[TRY IT]
Go through the entries below and return every line that contains "stop".

[Items from a dataset]
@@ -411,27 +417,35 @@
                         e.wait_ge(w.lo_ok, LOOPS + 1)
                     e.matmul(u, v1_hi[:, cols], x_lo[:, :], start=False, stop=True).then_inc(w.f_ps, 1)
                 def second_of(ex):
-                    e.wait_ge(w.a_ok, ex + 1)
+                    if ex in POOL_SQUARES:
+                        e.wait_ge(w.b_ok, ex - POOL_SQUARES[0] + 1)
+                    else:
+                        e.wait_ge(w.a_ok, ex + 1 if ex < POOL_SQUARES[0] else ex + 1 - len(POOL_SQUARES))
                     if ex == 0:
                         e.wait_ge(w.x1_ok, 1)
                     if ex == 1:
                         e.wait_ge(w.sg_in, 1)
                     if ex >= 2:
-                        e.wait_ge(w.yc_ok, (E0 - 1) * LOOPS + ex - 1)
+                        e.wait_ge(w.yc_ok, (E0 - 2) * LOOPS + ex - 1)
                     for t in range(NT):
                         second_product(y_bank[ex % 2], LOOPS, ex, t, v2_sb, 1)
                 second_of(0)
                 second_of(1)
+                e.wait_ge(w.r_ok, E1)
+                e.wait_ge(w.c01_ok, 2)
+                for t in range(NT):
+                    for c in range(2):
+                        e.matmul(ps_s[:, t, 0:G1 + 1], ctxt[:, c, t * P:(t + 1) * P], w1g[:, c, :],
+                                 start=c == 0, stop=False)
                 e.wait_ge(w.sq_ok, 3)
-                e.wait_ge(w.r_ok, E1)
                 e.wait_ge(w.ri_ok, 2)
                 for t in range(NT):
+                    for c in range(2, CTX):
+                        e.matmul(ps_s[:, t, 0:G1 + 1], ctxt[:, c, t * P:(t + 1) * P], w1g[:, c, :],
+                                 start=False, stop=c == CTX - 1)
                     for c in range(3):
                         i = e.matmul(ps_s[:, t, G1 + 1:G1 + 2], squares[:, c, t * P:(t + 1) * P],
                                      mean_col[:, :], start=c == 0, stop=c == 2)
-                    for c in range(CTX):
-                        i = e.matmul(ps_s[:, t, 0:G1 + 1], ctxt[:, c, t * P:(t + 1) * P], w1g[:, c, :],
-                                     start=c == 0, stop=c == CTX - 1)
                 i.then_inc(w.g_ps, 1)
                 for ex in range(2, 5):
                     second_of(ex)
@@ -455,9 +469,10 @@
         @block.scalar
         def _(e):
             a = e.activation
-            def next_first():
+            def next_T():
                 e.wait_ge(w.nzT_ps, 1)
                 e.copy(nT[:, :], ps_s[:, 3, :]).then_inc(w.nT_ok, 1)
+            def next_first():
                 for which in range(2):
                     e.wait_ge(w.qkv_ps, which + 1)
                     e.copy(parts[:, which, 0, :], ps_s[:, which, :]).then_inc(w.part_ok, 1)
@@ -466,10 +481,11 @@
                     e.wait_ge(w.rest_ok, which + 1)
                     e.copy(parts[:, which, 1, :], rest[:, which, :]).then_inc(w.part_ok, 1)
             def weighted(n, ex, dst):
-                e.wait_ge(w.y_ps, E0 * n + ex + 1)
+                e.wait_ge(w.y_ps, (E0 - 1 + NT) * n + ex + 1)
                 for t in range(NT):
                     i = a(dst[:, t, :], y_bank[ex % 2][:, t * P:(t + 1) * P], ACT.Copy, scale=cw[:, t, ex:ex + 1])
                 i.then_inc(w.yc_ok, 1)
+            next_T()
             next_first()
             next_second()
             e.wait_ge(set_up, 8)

[RESULT]
                     e.matmul(u, v1_hi[:, cols], x_lo[:, :], start=False, stop=True).then_inc(w.f_ps, 1)
+                                 start=c == 0, stop=False)
+                                 start=False, stop=c == CTX - 1)
                                      mean_col[:, :], start=c == 0, stop=c == 2)
-                                     start=c == 0, stop=c == CTX - 1)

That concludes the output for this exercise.